What to produce: Search the entries for the word "psOY". Copy every line where it turns up.

Material supplied:
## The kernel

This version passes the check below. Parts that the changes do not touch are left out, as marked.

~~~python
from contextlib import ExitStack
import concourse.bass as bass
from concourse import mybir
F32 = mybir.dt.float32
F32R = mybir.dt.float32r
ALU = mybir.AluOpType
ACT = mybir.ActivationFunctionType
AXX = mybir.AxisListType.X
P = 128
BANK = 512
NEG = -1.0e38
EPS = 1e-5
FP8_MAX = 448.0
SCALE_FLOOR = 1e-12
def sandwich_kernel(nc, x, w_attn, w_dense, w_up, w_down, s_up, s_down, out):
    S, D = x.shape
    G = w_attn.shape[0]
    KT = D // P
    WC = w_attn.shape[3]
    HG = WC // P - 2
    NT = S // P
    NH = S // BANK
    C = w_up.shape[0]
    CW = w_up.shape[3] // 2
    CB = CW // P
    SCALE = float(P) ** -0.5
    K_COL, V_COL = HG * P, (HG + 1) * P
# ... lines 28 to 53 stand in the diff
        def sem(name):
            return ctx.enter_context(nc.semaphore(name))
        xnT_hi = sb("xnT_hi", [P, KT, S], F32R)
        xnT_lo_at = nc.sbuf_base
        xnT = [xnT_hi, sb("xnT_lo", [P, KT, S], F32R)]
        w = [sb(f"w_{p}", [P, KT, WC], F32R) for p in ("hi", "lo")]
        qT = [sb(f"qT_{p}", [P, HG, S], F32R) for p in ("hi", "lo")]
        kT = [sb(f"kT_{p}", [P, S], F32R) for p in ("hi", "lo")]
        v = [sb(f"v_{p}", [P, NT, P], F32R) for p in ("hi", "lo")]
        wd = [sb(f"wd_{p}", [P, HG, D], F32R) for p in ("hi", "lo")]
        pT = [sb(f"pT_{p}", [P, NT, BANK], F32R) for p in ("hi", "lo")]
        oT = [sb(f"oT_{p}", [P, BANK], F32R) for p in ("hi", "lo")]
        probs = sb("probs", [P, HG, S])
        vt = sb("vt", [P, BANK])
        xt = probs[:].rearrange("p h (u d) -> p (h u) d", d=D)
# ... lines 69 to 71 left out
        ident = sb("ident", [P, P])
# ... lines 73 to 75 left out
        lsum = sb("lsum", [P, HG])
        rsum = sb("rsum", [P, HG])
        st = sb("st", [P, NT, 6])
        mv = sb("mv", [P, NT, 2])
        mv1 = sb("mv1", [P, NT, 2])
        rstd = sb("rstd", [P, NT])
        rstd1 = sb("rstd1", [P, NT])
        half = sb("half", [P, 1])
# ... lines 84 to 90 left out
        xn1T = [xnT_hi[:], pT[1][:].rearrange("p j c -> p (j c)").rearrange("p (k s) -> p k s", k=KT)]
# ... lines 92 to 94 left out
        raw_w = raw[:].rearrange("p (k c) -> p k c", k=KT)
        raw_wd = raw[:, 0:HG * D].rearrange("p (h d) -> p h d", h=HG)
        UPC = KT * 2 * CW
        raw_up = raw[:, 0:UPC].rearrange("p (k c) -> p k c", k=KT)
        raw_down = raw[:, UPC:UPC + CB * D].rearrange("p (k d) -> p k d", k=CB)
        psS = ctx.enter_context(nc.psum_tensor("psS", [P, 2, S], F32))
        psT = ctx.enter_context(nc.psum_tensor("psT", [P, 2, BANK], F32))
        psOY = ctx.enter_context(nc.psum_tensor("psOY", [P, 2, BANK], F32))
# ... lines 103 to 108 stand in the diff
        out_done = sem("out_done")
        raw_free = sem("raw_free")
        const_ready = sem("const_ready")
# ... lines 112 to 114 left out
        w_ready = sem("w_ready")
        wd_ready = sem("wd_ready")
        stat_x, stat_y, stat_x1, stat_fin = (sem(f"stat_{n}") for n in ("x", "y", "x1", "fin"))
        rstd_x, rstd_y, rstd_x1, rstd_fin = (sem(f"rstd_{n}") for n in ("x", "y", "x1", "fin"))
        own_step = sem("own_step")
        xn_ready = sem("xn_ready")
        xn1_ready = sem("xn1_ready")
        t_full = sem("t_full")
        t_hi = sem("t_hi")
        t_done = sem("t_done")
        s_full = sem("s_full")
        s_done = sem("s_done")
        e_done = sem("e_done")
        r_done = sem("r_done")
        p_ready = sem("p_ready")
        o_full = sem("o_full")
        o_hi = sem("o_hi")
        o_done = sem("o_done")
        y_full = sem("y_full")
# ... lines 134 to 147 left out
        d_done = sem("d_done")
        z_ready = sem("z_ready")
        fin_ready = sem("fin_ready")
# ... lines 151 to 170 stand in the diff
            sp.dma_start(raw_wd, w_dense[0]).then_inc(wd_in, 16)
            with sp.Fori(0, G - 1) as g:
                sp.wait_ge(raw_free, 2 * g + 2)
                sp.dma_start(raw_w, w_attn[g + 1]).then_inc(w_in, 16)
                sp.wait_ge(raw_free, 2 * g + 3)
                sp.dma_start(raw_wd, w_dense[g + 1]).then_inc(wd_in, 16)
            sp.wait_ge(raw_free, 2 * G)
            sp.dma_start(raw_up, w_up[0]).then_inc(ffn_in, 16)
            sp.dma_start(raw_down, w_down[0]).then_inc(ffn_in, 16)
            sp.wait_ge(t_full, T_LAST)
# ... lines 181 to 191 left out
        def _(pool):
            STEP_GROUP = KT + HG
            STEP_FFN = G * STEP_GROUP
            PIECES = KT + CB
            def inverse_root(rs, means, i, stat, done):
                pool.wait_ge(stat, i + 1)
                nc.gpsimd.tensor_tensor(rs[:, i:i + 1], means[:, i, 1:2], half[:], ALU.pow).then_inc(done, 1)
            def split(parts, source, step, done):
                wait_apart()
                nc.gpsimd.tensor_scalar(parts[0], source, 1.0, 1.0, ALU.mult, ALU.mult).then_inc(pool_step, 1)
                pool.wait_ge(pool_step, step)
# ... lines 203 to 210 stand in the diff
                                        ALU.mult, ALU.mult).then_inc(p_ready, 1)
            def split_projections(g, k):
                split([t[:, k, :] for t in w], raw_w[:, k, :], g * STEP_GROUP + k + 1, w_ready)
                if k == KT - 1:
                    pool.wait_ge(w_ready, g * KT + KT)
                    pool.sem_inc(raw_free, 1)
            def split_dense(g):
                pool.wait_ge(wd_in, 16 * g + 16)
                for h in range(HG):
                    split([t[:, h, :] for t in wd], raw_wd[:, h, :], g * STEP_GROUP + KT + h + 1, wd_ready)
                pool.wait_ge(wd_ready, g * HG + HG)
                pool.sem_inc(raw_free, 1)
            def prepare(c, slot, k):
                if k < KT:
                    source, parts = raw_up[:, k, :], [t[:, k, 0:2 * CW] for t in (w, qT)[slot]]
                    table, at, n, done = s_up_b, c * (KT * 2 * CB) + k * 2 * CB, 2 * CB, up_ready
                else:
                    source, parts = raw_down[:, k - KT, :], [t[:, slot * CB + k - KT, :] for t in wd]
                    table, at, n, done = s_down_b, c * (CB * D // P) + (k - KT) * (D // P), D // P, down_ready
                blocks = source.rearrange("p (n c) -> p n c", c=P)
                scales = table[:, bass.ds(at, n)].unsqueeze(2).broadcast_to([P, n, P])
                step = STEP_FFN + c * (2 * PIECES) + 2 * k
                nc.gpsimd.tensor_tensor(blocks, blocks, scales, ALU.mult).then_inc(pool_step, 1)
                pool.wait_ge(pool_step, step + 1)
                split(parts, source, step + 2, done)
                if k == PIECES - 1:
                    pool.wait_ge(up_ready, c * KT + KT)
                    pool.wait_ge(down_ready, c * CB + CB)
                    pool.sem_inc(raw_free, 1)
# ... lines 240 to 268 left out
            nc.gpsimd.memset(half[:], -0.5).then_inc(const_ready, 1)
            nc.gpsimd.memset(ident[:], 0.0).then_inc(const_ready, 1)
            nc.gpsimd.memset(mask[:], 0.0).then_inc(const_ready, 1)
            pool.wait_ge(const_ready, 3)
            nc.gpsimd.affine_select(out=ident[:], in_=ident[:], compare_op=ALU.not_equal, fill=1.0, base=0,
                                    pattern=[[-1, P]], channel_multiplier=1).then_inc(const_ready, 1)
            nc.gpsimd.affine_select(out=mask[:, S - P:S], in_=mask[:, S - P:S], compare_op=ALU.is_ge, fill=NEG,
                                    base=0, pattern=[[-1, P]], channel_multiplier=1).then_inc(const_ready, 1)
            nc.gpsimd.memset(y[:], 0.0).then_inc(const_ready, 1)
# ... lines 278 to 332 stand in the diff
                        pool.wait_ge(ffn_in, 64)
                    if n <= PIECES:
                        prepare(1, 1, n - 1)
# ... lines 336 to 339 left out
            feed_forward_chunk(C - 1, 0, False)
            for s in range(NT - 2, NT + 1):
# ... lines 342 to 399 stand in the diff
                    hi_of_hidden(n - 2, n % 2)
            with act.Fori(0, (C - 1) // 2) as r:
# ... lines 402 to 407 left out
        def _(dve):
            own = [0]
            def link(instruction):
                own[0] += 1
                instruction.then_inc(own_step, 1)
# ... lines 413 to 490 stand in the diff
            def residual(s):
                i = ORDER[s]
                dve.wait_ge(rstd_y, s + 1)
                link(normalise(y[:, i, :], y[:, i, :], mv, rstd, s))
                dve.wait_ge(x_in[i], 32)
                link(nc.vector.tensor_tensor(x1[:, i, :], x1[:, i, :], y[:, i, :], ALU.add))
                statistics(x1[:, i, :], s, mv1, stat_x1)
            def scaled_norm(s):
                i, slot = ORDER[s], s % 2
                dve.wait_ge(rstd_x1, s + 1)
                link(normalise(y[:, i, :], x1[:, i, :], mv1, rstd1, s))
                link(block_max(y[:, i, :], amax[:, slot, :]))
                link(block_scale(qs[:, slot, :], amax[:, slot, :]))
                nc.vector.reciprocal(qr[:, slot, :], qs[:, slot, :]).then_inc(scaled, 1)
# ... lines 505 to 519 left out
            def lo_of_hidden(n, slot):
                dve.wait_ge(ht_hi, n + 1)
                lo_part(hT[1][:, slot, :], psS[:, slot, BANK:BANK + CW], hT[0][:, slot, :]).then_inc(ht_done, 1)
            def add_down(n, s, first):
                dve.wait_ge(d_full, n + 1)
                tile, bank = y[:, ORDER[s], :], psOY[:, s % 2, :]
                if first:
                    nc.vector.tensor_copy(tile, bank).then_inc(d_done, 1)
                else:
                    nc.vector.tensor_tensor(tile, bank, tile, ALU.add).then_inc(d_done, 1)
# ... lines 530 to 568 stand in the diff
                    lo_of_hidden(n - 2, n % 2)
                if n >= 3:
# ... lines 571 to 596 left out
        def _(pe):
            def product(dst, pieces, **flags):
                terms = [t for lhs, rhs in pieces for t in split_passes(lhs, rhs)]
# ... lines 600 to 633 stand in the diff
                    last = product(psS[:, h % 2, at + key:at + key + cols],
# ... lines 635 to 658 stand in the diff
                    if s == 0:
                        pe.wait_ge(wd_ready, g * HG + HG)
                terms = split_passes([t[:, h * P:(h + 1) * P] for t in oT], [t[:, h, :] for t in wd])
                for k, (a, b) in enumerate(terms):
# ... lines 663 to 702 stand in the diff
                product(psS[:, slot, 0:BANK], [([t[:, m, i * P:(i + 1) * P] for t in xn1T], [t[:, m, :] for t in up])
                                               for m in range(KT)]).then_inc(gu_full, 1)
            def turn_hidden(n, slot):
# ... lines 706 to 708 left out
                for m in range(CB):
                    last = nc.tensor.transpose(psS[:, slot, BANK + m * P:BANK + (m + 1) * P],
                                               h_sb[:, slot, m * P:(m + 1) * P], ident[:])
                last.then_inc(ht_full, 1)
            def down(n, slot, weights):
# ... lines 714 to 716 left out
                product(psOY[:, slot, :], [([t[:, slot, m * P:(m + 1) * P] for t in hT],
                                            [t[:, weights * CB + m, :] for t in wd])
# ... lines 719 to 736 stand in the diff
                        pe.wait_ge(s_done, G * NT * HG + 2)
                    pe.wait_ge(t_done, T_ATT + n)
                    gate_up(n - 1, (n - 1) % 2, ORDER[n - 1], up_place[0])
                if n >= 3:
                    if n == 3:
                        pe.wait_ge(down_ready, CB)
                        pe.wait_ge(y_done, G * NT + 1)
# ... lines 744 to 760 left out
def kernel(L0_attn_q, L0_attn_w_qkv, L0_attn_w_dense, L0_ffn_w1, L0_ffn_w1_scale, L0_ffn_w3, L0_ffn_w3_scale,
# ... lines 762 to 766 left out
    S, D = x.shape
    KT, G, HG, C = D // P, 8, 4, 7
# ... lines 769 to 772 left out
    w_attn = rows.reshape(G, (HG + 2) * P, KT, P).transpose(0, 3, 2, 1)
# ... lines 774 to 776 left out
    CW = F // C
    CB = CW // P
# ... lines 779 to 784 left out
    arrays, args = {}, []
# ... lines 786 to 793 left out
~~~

Task solution:
        psOY = ctx.enter_context(nc.psum_tensor("psOY", [P, 2, BANK], F32))
                tile, bank = y[:, ORDER[s], :], psOY[:, s % 2, :]
                product(psOY[:, slot, :], [([t[:, slot, m * P:(m + 1) * P] for t in hT],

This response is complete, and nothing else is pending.